> _ACTIVITY_
Among the entries below, take the line with "6. Pair gathers." and the line with "9. Could queue", and output them and every line between them exactly, with nothing else.

> _DATA FOR THIS EXERCISE_
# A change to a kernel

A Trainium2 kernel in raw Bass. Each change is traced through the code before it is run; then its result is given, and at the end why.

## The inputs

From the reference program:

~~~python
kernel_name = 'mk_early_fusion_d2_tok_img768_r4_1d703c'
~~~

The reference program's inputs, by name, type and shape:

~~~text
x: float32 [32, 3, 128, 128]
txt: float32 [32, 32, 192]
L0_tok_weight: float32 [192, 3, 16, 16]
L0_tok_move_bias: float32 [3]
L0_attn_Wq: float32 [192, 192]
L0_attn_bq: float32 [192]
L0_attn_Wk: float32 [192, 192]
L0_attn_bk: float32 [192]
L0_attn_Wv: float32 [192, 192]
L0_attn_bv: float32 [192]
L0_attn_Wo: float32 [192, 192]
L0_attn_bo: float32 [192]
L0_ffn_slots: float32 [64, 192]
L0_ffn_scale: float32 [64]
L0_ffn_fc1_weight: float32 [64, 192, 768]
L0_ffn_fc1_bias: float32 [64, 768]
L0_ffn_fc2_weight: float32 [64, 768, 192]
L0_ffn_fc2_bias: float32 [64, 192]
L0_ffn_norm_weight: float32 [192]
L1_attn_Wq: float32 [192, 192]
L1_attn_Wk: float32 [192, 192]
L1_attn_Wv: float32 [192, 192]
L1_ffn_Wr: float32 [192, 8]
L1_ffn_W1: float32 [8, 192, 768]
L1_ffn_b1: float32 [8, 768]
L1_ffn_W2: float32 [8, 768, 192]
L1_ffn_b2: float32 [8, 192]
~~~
--
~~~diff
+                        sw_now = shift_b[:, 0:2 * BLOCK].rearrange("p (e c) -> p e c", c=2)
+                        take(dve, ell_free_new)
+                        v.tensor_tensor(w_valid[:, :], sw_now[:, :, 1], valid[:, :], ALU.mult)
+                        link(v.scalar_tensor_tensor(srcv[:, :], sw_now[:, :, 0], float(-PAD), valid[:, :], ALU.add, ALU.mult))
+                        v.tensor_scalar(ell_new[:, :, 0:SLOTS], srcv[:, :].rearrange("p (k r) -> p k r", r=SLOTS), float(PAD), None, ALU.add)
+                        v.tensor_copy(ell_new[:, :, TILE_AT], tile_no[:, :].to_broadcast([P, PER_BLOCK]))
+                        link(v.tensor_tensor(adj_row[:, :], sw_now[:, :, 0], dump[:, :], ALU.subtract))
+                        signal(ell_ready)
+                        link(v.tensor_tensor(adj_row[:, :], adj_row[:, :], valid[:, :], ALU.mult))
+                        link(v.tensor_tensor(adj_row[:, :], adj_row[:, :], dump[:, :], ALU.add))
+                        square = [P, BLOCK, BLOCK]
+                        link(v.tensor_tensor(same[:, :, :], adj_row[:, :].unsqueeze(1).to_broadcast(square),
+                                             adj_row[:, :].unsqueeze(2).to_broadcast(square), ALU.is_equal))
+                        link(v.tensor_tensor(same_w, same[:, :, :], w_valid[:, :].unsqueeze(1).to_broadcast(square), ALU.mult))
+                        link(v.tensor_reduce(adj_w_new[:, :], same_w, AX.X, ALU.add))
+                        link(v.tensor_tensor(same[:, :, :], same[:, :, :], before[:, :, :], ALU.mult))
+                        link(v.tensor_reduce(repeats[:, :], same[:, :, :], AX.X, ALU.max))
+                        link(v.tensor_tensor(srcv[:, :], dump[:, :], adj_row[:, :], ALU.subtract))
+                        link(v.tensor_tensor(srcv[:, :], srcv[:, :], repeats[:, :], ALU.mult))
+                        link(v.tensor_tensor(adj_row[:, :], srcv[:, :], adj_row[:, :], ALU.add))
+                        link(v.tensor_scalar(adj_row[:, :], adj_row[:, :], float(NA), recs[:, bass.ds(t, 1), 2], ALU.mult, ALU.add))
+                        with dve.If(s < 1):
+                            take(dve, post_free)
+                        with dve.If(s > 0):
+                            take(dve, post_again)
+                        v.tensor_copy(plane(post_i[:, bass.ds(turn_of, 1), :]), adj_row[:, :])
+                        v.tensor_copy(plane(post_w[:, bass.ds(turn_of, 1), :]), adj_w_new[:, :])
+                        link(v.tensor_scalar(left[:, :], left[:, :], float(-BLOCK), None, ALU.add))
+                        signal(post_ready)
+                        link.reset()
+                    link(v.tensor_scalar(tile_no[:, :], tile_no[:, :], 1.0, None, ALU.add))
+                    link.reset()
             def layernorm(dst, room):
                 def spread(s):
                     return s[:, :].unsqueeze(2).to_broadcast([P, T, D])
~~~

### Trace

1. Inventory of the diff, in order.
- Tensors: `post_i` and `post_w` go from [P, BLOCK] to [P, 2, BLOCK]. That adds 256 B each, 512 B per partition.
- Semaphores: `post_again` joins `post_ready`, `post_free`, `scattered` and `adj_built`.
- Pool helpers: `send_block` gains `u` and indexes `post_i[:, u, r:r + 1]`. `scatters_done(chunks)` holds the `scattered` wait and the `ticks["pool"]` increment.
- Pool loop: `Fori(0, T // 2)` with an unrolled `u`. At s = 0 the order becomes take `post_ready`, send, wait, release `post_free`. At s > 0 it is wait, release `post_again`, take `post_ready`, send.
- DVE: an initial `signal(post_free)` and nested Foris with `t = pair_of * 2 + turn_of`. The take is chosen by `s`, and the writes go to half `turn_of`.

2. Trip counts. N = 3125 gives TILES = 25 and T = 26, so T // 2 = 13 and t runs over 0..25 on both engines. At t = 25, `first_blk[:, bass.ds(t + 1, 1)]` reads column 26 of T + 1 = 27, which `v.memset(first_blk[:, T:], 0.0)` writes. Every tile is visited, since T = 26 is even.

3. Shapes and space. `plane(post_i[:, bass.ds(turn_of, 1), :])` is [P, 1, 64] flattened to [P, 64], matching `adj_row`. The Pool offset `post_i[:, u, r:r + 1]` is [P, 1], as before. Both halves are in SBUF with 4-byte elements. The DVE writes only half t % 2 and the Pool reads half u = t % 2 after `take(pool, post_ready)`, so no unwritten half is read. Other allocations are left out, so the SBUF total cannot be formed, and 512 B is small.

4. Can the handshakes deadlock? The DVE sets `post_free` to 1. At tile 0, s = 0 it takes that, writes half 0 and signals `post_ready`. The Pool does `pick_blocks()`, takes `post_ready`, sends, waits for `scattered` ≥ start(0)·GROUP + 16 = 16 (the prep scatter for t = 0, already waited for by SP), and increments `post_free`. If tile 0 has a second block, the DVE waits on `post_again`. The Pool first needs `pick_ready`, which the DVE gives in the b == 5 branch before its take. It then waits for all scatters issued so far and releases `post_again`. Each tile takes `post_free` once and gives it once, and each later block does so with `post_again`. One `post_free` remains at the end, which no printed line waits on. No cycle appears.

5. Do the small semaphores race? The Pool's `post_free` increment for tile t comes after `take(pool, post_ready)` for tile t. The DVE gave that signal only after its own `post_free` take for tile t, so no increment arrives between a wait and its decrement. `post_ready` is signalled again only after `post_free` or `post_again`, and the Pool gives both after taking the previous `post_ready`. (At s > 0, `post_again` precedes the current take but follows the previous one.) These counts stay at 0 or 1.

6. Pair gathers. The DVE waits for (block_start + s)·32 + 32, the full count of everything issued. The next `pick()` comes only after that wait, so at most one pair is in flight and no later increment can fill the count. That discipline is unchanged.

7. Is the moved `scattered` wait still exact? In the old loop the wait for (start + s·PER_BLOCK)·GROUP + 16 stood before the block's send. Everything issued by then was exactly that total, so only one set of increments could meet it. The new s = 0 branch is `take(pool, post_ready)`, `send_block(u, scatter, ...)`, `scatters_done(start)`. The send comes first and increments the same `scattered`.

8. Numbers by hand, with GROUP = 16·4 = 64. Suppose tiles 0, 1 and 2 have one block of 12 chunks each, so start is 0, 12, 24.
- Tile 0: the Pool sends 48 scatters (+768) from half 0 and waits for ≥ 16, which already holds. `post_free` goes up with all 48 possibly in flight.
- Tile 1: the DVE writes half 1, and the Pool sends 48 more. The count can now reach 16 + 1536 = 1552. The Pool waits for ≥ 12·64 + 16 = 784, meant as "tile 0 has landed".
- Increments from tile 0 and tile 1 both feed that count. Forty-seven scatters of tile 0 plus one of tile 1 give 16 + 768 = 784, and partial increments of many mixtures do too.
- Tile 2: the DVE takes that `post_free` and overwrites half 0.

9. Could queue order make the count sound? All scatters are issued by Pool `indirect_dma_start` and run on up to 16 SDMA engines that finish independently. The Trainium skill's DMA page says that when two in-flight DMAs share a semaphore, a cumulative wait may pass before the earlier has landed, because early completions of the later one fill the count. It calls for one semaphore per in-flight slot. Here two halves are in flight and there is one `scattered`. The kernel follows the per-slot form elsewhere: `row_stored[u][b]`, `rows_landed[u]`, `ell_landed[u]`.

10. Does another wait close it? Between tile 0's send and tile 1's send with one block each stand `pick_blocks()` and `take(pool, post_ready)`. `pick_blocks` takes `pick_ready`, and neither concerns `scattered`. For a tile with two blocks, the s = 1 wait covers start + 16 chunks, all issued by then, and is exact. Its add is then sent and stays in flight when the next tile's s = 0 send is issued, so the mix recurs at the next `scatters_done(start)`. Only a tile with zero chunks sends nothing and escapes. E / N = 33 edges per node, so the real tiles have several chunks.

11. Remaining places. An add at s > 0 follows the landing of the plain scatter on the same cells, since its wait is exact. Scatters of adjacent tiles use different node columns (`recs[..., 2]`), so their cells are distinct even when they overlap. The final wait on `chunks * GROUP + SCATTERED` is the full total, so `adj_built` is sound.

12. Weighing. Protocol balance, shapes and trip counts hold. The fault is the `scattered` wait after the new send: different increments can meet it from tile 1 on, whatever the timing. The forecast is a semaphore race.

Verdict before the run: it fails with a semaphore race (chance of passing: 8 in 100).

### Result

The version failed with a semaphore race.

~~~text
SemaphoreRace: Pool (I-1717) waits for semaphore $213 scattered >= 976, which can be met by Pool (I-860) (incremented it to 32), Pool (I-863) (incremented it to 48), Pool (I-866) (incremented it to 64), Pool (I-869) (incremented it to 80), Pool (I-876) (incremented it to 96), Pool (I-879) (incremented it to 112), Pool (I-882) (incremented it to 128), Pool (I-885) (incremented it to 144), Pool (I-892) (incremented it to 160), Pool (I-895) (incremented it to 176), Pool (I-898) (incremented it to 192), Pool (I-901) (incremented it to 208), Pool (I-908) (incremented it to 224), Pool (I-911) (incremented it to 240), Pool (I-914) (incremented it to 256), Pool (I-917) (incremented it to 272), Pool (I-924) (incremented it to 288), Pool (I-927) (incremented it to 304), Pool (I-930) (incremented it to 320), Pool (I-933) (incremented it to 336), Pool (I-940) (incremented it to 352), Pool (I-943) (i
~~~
* * *
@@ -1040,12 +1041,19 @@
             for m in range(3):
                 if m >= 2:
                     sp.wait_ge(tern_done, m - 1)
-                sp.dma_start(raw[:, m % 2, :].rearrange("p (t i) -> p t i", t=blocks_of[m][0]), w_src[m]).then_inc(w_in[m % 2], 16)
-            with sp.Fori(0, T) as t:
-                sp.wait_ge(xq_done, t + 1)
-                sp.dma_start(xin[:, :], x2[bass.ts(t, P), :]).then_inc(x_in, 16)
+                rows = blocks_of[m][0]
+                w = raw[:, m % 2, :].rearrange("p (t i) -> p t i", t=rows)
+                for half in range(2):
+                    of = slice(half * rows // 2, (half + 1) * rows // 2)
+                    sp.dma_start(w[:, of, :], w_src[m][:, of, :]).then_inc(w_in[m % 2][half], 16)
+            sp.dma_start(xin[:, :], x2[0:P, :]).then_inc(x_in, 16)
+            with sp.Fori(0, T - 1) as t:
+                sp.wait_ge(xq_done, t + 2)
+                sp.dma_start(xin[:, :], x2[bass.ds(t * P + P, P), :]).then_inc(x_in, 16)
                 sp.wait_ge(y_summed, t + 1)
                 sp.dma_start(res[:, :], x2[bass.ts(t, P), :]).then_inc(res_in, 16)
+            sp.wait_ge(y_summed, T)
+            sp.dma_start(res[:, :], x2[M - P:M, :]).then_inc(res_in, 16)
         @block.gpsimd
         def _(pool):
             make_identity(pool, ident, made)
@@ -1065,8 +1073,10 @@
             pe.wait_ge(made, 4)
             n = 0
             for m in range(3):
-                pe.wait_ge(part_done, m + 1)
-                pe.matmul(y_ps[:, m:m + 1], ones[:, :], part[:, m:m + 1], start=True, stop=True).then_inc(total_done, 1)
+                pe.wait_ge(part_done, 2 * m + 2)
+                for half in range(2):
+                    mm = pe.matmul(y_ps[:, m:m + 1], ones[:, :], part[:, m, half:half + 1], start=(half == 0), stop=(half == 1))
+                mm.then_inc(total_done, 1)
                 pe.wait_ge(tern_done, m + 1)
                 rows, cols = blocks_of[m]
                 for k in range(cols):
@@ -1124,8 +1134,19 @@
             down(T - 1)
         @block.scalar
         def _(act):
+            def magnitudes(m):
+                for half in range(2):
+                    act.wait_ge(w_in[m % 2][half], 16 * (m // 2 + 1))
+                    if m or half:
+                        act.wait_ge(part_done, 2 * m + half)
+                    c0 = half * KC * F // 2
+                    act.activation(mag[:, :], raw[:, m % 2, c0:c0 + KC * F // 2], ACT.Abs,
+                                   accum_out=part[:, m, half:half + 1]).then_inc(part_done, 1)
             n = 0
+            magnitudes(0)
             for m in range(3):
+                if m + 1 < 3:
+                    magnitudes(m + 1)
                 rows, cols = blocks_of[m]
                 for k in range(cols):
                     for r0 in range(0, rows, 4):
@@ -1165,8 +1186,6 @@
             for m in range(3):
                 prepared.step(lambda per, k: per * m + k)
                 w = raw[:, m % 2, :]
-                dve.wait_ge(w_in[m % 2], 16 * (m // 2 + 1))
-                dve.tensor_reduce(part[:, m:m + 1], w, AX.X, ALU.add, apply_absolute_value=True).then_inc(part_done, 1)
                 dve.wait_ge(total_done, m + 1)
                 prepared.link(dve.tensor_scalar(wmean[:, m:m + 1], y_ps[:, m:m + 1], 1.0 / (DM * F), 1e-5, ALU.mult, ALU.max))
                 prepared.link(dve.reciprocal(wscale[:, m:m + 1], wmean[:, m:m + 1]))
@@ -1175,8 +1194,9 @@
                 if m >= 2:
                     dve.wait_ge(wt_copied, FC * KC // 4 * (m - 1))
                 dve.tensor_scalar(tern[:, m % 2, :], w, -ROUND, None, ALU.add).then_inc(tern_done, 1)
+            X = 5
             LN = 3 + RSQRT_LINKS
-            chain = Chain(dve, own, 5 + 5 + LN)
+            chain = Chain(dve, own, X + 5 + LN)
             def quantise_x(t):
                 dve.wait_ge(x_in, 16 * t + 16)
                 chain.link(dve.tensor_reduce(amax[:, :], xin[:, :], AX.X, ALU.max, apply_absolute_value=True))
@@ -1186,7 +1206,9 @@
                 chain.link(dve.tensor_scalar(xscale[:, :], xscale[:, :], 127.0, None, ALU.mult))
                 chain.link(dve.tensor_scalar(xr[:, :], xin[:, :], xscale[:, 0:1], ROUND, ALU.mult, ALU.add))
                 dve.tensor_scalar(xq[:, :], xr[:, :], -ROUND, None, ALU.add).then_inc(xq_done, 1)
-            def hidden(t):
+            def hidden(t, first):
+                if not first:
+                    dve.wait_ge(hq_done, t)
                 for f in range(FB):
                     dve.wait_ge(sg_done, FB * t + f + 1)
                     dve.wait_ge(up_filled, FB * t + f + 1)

> _SOLUTION FOR THIS PROBLEM_
6. Pair gathers. The DVE waits for (block_start + s)·32 + 32, the full count of everything issued. The next `pick()` comes only after that wait, so at most one pair is in flight and no later increment can fill the count. That discipline is unchanged.

7. Is the moved `scattered` wait still exact? In the old loop the wait for (start + s·PER_BLOCK)·GROUP + 16 stood before the block's send. Everything issued by then was exactly that total, so only one set of increments could meet it. The new s = 0 branch is `take(pool, post_ready)`, `send_block(u, scatter, ...)`, `scatters_done(start)`. The send comes first and increments the same `scattered`.

8. Numbers by hand, with GROUP = 16·4 = 64. Suppose tiles 0, 1 and 2 have one block of 12 chunks each, so start is 0, 12, 24.
- Tile 0: the Pool sends 48 scatters (+768) from half 0 and waits for ≥ 16, which already holds. `post_free` goes up with all 48 possibly in flight.
- Tile 1: the DVE writes half 1, and the Pool sends 48 more. The count can now reach 16 + 1536 = 1552. The Pool waits for ≥ 12·64 + 16 = 784, meant as "tile 0 has landed".
- Increments from tile 0 and tile 1 both feed that count. Forty-seven scatters of tile 0 plus one of tile 1 give 16 + 768 = 784, and partial increments of many mixtures do too.
- Tile 2: the DVE takes that `post_free` and overwrites half 0.

9. Could queue order make the count sound? All scatters are issued by Pool `indirect_dma_start` and run on up to 16 SDMA engines that finish independently. The Trainium skill's DMA page says that when two in-flight DMAs share a semaphore, a cumulative wait may pass before the earlier has landed, because early completions of the later one fill the count. It calls for one semaphore per in-flight slot. Here two halves are in flight and there is one `scattered`. The kernel follows the per-slot form elsewhere: `row_stored[u][b]`, `rows_landed[u]`, `ell_landed[u]`.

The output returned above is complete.